Causes, management of osteosarcoma bone pain

Causes, management of osteosarcoma bone pain

Feb 01, 2008

Osteosarcoma is a common cancer to see in larger, middle-aged to older dogs. One of the challenges in treating these patients is pain management. Amputation effectively relieves bone pain and is the standard of care for patients, but may not be an option for all dogs.

Poor candidates for amputation include patients with significant orthopedic or neurologic disease, pre-existing metastatic disease or owner preference. The focus of treatment for this subset of dogs becomes effective pain management.

Mechanism of bone pain

The cause of bone pain is two-fold: activation of osteoclasts by tumor cells and activation of nocioceptors due to prostaglandin and cytokine production. The dysregulated osteoclastic activity leads to bone resorption and malignant osteolysis. Uncontrolled osteolysis can lead to hypercalcemia, pathologic fractures and moderate to severe pain. For effective pain management, both of these causes need to be addressed.

Current therapies

Options available for the treatment of bone pain include NSAIDs, steroids, narcotics and palliative radiation therapy. NSAIDs and narcotics can be helpful in reducing pain secondary to increased prostaglandins and cytokine levels, but do not affect osteoclastic bone destruction.

It is debatable whether chemotherapy by itself is capable of providing any degree of pain relief.

Palliative radiation therapy involves several larger doses of radiation weekly or bi-weekly.

Side effects are minimal, and in published studies 70 percent to 90 percent of dogs experienced pain relief an average of two to four months.

Immediate pain relief is attributed to a decrease in the release of chemical mediators such as prostaglandins, while later pain relief is felt to be secondary to recalcification and repair of osteolytic lesions. (Green EM, Adams, WM Forrest LJ. Four Fraction Palliative Radiotherapy for Osteosarcoma in 24 Dogs. J Am Anim Hosp Assoc 2002;38:445-451).

Pamidronate for osteosarcoma bone pain

It is logical to assume that by decreasing osteoclastic bone destruction, patients will experience significant pain relief and show an increase in bone density.

Bisphosphonates, in particular the aminobisphosphonates, are a class of drugs capable of decreasing bone resorption. The most popular use of these drugs in humans has been in the prevention of osteoporosis, but several of the drugs have been used for the relief of bone pain, delaying the progression of bone lesions and controlling hypercalcemia.

Table 1 Subjective clinical pain-score questionnaire
Pamidronate has been safely administered to healthy, skeletally mature dogs with minimal side effects. In a recent study, pamidronate was administered intravenously to 43 dogs with appendicular osteosarcoma. Dogs were given 1-2 mg/kg of pamidronate over two hours. Responses were assessed using a clinical pain-score questionnaire (Table 1), serial limb radiographs, bone-density measurements and urinary N-telopeptide (NTx) excretion.
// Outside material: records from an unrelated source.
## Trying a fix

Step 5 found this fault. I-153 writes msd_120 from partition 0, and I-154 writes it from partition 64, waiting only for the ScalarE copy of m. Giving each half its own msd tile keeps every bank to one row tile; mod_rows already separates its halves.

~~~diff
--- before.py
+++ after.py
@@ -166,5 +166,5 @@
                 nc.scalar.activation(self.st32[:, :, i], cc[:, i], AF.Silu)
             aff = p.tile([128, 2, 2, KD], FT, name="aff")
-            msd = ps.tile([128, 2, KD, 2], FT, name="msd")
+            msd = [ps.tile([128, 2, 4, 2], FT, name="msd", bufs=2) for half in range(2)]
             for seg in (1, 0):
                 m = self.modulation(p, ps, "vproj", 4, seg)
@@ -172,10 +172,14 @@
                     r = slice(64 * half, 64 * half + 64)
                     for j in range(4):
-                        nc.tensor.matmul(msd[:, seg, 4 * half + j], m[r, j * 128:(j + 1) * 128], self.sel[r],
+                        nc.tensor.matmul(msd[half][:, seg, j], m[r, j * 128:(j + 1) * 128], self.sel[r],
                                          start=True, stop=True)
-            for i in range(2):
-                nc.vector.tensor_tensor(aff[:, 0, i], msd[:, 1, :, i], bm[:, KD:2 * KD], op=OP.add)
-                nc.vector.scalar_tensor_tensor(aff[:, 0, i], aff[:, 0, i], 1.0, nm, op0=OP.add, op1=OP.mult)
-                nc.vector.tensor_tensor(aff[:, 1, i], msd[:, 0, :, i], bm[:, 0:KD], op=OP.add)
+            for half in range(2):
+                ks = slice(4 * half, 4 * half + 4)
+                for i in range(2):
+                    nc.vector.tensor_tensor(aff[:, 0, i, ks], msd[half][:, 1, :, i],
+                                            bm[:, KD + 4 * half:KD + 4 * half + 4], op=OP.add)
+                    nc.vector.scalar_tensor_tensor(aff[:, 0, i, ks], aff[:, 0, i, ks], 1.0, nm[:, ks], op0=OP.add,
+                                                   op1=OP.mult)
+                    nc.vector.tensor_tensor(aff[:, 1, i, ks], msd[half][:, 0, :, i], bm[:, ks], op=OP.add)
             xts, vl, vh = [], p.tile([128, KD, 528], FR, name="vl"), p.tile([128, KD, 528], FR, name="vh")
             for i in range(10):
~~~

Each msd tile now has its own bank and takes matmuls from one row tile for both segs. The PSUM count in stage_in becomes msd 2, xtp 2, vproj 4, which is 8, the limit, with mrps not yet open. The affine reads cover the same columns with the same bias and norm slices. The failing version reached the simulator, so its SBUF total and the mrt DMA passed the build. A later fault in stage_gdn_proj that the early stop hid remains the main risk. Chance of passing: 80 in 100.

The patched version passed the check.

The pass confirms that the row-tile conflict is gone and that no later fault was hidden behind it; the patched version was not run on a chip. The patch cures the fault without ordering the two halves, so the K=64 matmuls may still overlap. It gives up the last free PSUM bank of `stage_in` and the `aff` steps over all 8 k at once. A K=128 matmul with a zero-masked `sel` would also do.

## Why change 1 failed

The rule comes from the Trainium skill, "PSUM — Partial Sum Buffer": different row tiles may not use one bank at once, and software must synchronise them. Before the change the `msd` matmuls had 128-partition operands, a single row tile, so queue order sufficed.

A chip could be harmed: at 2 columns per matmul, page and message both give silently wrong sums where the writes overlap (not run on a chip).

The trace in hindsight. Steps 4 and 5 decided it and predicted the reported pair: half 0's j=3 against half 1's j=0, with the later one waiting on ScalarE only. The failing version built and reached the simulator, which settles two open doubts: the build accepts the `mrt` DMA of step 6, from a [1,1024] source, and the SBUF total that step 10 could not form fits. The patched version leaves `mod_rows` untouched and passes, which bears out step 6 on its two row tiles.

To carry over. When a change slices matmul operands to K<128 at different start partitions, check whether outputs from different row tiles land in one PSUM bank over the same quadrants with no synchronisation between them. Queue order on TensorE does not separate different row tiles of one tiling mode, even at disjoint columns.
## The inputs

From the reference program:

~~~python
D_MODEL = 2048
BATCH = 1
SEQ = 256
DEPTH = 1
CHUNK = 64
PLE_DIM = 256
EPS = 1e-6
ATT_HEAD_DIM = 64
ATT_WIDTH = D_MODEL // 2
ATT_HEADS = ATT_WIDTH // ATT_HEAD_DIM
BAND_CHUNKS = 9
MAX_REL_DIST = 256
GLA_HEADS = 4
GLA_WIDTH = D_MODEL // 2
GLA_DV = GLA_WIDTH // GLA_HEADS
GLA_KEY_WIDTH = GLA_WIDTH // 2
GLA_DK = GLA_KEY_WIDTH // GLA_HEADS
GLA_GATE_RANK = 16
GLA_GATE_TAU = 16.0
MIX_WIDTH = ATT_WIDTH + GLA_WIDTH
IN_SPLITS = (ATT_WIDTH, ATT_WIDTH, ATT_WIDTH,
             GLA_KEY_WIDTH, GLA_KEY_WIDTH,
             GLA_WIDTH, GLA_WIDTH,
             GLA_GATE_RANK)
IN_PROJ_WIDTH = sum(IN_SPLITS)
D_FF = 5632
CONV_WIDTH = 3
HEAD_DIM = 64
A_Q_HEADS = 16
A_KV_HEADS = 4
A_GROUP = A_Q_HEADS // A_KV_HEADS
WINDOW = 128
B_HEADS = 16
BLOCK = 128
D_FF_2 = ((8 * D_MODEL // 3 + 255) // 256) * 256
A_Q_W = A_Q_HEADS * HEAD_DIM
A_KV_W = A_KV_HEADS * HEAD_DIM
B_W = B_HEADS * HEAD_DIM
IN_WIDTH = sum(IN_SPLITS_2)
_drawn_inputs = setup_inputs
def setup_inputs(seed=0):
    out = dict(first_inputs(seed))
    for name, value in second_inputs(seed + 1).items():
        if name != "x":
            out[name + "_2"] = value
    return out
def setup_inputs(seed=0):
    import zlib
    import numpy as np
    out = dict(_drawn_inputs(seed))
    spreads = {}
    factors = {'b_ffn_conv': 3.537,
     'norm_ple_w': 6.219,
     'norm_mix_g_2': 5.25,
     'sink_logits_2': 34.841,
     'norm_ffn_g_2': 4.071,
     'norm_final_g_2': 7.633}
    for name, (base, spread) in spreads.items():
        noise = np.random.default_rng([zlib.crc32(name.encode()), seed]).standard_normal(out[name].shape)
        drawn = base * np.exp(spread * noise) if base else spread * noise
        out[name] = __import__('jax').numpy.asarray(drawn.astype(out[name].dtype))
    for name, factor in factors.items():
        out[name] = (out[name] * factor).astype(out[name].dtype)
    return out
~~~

Urinary NTx is a marker of bone resorption, which decreases with effective anti-resorptive therapy. It was found that 28 percent (12/43) experienced significant pain relief based on the pain scores for a median of 231 days. Patients with decreases in the pain score were also those that showed a significant increase in bone density. Urinary NTx decreased in all treated patients regardless of response, although it increased significantly in the responder group at the time of pain recurrence. (Fan TM, Lorimier LP, Charney SC et al: Single-Agent Pamidronate for Palliative Therapy of Canine Appendicular Osteosarcoma Bone Pain. J Vet Intern Med 2007;21:431-439).


Pamidronate provides a novel method of pain relief in dogs with osteosarcoma. It can be safely combined with other methods of pain relief such as radiation therapy for more effective pain control. There may be other potential uses for this drug as well, including the treatment of other cancers that create bone osteolysis and hypercalcemia of malignancy.

Dr. Cronin earned her DVM degree from Cornell University in 1990. She completed an internship at the Animal Medical Center in New York and a medical oncology residency at North Carolina State University. She is a diplomate of the American College of Veterinary Internal Medicine in the specialty of oncology. After completing her residency, she was a lecturer at the University of Pennsylvania Veterinary Teaching Hospital and a medical oncologist at Angell Memorial Animal Hospital in Boston. In 2001, she co-founded the New England Veterinary Oncology Group in Waltham, Mass.